クラス発表
久しぶりの一人での登校にもの寂しさを感じ、それを紛らわせる為にイヤホンを耳に突っ込んで学校までの道を歩いていると、その途中の曲がり角で彼女が腕を組みながら待っていた。
イヤホンを外す。あれっ…なんか不機嫌そう?まあ仕方ないか。事故とはいえ異性にパンツを見られたのだ、そういう感情になるのも頷ける。
「待っててくれたのか」
「……まあね」
「さっきはすまなかったな」
「……別に気にしてない」
「そうか……」
それはそれで男としては複雑な心境なんですが。でも気にしていないと言っておきながら滅茶苦茶不機嫌そうなんですけど。
「はぁ……」
そう彼女は大きな溜息をつくと呆れた表情で。
「本当に昴くんって色々と出来るけど、女心を理解する能力に関しては壊滅的だよね」
「そ……そうか?」
これでも妹が居るから人よりはそういう能力に自信はあったんだけどな。……まさか実は妹に色々と我慢を強いてたとかそういうことないよな。……やばい有り得そうな気がしてきた。
「本当にそんなんじゃ他の女の子にモテないよ」
「う……」
別に花音以外にモテたいという願望はないのだが想い人にそう直接言われると少し傷ついてしまう。

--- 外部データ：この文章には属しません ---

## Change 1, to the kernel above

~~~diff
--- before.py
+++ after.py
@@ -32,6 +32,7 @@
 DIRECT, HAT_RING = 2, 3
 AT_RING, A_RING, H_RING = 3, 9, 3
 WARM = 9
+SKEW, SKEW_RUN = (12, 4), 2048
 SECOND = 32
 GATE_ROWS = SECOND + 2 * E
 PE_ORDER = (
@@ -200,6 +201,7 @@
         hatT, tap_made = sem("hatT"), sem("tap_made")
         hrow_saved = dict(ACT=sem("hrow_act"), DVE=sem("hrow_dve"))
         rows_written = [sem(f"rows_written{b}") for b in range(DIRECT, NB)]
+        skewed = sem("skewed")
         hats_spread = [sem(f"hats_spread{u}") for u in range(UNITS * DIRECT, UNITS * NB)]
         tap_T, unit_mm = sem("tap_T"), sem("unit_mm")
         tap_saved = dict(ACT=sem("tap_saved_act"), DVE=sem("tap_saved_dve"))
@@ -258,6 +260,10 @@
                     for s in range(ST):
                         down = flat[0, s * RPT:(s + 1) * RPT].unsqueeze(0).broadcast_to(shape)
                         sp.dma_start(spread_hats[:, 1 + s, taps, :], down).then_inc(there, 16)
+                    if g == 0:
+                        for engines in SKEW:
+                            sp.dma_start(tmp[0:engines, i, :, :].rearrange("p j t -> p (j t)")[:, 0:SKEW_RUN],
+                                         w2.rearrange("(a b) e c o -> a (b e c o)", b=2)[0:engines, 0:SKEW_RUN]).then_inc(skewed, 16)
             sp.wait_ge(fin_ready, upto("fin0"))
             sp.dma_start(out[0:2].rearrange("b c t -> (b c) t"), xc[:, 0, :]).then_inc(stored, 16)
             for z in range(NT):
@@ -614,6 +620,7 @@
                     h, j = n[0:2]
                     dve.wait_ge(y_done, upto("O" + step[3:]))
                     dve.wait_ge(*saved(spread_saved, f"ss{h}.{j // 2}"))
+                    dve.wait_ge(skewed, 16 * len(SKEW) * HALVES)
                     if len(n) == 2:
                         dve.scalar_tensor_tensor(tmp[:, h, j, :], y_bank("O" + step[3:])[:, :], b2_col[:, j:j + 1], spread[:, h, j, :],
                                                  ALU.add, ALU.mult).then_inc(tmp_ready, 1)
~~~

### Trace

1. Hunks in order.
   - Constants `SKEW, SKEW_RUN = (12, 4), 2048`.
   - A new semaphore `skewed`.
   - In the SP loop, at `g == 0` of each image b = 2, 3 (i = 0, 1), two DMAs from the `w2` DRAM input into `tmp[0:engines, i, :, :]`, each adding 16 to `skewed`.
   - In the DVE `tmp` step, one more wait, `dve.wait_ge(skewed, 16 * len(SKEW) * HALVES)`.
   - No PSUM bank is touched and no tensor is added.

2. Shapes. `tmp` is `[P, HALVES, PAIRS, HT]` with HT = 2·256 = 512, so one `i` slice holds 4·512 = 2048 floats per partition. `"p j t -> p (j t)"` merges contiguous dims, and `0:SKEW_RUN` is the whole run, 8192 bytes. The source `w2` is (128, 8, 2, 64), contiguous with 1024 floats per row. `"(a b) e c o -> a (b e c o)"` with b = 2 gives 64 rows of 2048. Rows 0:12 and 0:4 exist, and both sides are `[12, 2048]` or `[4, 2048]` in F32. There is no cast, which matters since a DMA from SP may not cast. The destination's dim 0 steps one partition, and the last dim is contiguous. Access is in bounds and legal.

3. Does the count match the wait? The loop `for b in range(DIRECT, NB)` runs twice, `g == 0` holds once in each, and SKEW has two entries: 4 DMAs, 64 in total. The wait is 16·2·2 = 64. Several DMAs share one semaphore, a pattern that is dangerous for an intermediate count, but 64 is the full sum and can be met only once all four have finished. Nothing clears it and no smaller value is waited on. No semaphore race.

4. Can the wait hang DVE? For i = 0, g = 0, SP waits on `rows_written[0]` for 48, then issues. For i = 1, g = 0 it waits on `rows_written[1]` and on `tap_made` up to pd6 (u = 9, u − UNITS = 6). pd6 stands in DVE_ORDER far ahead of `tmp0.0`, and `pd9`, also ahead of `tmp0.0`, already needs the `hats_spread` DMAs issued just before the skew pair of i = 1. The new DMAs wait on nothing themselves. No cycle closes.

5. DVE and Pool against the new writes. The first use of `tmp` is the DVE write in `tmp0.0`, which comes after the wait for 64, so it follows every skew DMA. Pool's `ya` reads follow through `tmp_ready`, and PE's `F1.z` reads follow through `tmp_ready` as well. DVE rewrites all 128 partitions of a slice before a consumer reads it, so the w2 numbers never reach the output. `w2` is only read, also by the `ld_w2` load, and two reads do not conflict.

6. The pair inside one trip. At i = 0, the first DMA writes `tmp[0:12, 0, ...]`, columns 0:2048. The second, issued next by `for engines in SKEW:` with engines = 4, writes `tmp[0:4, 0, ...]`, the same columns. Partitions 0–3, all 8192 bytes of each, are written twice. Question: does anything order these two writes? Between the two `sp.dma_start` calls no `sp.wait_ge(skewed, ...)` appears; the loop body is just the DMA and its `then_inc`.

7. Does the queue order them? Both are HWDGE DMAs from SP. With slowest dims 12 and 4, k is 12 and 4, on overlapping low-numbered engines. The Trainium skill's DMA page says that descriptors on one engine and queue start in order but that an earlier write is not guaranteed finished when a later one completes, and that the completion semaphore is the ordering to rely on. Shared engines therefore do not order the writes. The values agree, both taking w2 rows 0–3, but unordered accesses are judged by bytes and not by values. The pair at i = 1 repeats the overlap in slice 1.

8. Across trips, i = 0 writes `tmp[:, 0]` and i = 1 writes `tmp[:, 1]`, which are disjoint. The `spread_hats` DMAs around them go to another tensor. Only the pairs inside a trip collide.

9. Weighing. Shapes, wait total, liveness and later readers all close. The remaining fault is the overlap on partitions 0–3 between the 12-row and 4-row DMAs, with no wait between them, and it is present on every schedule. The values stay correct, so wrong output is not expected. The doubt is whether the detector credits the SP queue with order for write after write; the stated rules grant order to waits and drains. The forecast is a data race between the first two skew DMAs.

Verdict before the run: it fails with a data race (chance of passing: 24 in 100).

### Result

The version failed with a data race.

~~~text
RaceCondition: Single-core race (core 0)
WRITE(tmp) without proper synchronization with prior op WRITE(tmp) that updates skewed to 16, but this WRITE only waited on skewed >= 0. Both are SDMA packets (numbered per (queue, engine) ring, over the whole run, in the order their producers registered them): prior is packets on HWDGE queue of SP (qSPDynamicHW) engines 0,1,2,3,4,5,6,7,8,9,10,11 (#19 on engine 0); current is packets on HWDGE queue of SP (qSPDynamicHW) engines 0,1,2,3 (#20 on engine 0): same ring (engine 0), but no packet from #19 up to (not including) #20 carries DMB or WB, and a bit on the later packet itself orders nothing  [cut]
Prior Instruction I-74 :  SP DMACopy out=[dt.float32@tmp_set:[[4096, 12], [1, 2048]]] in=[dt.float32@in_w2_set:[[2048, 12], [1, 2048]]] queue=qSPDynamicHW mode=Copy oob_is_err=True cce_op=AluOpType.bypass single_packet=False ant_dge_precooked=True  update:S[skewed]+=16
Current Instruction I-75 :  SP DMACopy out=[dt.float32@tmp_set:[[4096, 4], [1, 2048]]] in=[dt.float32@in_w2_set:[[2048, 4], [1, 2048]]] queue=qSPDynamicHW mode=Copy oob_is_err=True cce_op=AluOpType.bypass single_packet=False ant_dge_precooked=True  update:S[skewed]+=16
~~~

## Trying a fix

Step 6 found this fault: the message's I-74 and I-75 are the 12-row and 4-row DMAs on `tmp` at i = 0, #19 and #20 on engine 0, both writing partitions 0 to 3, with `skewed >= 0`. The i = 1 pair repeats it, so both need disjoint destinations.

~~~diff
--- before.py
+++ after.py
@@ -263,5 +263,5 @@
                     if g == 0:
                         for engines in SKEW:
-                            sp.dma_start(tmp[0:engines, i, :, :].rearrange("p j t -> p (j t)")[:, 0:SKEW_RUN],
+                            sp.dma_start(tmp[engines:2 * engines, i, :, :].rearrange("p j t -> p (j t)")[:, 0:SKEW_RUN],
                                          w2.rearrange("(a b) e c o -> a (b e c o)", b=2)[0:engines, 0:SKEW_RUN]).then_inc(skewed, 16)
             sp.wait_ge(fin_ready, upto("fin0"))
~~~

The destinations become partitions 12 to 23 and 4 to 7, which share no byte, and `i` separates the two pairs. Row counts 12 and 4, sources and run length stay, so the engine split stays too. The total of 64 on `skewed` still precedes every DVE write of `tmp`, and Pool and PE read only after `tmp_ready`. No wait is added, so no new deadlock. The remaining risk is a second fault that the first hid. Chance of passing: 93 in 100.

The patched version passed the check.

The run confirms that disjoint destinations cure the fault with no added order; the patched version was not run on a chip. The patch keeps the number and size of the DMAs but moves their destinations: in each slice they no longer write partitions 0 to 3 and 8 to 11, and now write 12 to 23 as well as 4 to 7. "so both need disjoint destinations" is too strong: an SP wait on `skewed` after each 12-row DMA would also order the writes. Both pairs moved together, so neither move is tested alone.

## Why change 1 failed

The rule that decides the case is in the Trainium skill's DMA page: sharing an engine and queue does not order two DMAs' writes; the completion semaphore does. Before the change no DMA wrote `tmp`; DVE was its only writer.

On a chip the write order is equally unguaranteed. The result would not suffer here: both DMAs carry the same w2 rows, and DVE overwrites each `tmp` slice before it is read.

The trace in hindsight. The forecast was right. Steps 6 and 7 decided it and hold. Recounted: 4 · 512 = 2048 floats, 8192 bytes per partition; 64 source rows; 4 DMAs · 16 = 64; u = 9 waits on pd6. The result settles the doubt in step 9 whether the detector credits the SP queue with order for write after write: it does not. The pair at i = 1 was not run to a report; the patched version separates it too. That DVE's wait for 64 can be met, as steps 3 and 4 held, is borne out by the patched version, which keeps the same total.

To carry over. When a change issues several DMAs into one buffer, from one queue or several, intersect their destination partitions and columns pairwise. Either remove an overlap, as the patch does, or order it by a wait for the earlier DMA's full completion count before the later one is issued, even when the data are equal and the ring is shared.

「まあでも昴くんの事を本当に好きな人が出来たら、そんな事じゃ嫌いにならないと思うから安心しなよ」
「そうなのか?」
「そう思うよ」
そう断言する彼女。その彼女の言葉はやけに自信満々で疑問を覚えた俺はその事に関して問うた。
「どうしてそう思うんだ?」
「それは……教えないっ!」
そう言ってまた駆け出していく彼女。……ええ!? 彼女の行動が理解出来ず当惑する俺。やっぱりオンナゴコロってやつは難しい。

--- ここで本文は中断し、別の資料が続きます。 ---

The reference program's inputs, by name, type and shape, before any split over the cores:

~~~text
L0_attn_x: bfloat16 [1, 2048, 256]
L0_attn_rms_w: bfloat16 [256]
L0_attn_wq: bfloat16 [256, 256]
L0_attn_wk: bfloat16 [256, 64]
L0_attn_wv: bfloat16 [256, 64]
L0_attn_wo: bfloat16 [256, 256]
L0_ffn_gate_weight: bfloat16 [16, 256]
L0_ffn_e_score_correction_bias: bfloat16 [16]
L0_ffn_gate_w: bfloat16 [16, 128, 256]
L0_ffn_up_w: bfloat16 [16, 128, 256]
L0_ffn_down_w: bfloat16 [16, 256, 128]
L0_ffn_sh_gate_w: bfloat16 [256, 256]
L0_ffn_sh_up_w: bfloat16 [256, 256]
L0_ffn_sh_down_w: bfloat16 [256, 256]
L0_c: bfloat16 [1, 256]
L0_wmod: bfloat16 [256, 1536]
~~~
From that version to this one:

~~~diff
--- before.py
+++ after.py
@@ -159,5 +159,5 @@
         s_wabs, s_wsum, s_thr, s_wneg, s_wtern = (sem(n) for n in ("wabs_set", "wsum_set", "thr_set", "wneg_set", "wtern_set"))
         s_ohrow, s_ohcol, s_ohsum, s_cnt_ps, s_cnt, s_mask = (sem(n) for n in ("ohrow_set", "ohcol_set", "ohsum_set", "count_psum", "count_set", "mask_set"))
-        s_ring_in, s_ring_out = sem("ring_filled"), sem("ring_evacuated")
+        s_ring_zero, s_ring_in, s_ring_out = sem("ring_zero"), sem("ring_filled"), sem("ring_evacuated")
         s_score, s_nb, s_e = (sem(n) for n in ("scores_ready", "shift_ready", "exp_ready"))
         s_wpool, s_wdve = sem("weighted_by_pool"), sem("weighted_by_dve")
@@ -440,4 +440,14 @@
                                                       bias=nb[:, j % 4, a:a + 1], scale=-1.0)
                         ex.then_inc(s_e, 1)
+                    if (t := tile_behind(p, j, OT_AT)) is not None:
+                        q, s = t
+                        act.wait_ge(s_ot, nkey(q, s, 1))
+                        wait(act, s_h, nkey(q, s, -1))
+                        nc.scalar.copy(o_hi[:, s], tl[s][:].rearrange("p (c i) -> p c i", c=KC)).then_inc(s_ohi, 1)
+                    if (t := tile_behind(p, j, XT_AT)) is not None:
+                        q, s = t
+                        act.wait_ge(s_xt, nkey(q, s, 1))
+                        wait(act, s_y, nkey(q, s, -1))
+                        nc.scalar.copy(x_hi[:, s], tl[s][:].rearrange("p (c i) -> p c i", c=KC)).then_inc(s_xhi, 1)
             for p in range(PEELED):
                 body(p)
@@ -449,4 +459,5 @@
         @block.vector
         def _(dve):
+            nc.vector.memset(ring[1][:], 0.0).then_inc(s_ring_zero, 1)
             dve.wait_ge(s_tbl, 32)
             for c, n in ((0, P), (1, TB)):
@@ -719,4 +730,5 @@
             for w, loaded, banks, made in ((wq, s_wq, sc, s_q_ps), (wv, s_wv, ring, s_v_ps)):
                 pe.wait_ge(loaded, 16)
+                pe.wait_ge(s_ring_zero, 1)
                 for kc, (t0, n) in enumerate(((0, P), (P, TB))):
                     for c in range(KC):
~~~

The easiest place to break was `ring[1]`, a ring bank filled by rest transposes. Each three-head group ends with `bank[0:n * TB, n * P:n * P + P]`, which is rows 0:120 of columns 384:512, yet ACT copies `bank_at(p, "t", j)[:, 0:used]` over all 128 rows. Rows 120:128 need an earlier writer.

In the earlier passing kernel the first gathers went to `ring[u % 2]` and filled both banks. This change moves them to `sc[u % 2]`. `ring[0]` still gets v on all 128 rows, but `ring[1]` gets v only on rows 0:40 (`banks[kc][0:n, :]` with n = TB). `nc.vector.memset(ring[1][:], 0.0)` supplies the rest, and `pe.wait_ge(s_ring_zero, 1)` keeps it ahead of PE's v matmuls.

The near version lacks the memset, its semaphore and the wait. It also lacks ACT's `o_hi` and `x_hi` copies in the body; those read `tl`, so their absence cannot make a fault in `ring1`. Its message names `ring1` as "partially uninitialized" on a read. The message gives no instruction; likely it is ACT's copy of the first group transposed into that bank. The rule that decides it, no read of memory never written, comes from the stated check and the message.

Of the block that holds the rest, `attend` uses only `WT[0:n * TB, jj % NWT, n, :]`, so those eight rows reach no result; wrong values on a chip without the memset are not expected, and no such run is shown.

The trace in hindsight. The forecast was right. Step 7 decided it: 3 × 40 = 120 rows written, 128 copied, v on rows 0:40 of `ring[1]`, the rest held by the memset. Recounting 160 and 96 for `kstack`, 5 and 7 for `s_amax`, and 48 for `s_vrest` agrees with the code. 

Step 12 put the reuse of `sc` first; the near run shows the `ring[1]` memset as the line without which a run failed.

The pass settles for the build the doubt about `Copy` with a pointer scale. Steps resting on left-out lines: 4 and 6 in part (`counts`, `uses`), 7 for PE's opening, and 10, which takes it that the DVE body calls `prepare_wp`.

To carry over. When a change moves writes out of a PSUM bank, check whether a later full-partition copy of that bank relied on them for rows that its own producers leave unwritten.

でもまあ良いか。だって彼女の顔に笑顔が浮かんでいるから。彼女には不機嫌そうな顔よりも笑顔が似合うのだから。彼女が楽しそうなら俺もそれでいいし楽しくなる。
「置いてくよ〜」
「ちょっと待てって!」
振り返る彼女の顔には満開に咲く桜のような笑顔が浮かんでいた。
それから二人で横に並んで他愛のない話をしながら学校に向かう。そして気がつけば俺達の通う学校である私立清峰高校の校舎が見えてきた。
清峰高校は比較的最近に出来た高校でありそのためあって校舎の外観も未だに綺麗だ。耳をすませばもうすぐ大会を迎える野球部の掛け声や金属バットの音が鼓膜を揺らす。
「ああ…やばい緊張してきた」
そう胸を抑えながら言う彼女。彼女の緊張の原因はクラス発表という、学校生活のイベントの中ではそれなりに大きなものだ。そしてこれからの一年間を決定づけるものであると言っても過言ではないだろう。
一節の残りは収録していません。